■ **Requirement**:
Every line from the one with "pe.wait_ge(yt_ready, L //" to the one with "with pe.Fori(0, B", including those two, is to be copied exactly; all other lines of the entries below are left out.
##############################
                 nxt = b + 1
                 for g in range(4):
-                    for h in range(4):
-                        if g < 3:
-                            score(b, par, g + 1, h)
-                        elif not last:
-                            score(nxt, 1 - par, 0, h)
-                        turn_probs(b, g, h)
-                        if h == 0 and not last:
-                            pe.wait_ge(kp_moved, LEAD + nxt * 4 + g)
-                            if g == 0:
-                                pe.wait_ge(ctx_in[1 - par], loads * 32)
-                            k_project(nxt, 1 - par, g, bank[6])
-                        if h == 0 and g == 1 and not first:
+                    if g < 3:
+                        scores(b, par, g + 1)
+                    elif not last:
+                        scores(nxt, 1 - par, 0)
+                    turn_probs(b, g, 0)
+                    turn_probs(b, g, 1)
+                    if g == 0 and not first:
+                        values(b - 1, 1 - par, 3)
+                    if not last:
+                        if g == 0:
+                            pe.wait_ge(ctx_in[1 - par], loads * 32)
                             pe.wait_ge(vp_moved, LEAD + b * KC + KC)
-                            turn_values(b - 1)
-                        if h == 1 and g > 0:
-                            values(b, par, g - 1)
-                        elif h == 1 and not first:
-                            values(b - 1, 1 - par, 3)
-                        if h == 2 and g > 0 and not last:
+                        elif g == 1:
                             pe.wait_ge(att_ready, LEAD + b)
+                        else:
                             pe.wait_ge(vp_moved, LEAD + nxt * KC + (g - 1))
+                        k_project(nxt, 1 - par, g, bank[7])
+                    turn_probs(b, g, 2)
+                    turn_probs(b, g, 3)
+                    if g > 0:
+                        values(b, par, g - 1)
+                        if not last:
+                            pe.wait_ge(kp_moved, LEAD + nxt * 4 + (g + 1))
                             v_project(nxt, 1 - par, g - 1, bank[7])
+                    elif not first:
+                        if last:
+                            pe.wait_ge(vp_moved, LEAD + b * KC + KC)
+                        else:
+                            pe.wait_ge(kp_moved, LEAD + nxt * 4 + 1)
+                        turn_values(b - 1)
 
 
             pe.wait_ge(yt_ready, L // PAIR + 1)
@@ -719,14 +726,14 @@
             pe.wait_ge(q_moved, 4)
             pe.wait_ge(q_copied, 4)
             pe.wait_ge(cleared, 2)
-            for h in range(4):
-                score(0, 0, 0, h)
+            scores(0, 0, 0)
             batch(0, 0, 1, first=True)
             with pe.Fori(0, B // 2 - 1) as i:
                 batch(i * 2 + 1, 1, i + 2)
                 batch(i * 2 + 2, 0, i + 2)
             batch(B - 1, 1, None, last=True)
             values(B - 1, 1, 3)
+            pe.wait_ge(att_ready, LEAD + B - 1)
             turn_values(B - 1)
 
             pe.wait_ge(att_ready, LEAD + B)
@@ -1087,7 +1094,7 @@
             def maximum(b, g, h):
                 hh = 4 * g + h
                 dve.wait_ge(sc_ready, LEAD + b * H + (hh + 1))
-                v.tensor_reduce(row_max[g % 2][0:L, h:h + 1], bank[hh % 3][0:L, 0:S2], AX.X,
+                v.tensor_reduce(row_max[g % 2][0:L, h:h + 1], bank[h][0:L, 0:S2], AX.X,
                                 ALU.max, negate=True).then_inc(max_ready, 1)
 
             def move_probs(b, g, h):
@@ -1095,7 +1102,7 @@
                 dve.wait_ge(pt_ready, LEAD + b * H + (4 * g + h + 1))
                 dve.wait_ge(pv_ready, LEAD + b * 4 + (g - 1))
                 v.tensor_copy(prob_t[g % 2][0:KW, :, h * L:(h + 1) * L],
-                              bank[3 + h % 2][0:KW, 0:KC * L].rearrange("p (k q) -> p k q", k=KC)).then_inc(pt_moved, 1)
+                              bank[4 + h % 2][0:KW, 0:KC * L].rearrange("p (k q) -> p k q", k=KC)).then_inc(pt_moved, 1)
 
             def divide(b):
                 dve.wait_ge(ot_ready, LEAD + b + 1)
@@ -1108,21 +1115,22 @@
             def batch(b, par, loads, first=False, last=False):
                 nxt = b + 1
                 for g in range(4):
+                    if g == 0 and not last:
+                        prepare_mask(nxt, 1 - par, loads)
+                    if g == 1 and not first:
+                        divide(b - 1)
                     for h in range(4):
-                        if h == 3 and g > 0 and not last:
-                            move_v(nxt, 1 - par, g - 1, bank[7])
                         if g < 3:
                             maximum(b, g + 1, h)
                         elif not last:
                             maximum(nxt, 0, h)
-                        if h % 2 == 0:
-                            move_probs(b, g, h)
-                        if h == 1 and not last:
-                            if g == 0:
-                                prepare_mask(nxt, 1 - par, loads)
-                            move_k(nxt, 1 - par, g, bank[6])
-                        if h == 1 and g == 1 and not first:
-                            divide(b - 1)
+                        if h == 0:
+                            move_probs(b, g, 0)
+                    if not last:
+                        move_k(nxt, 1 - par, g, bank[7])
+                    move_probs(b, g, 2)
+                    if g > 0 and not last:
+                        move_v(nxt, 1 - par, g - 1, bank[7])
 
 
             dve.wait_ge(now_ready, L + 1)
##############################
■ **Answer to this problem**:
             pe.wait_ge(yt_ready, L // PAIR + 1)
@@ -719,14 +726,14 @@
             pe.wait_ge(q_moved, 4)
             pe.wait_ge(q_copied, 4)
             pe.wait_ge(cleared, 2)
-            for h in range(4):
-                score(0, 0, 0, h)
+            scores(0, 0, 0)
             batch(0, 0, 1, first=True)
             with pe.Fori(0, B // 2 - 1) as i:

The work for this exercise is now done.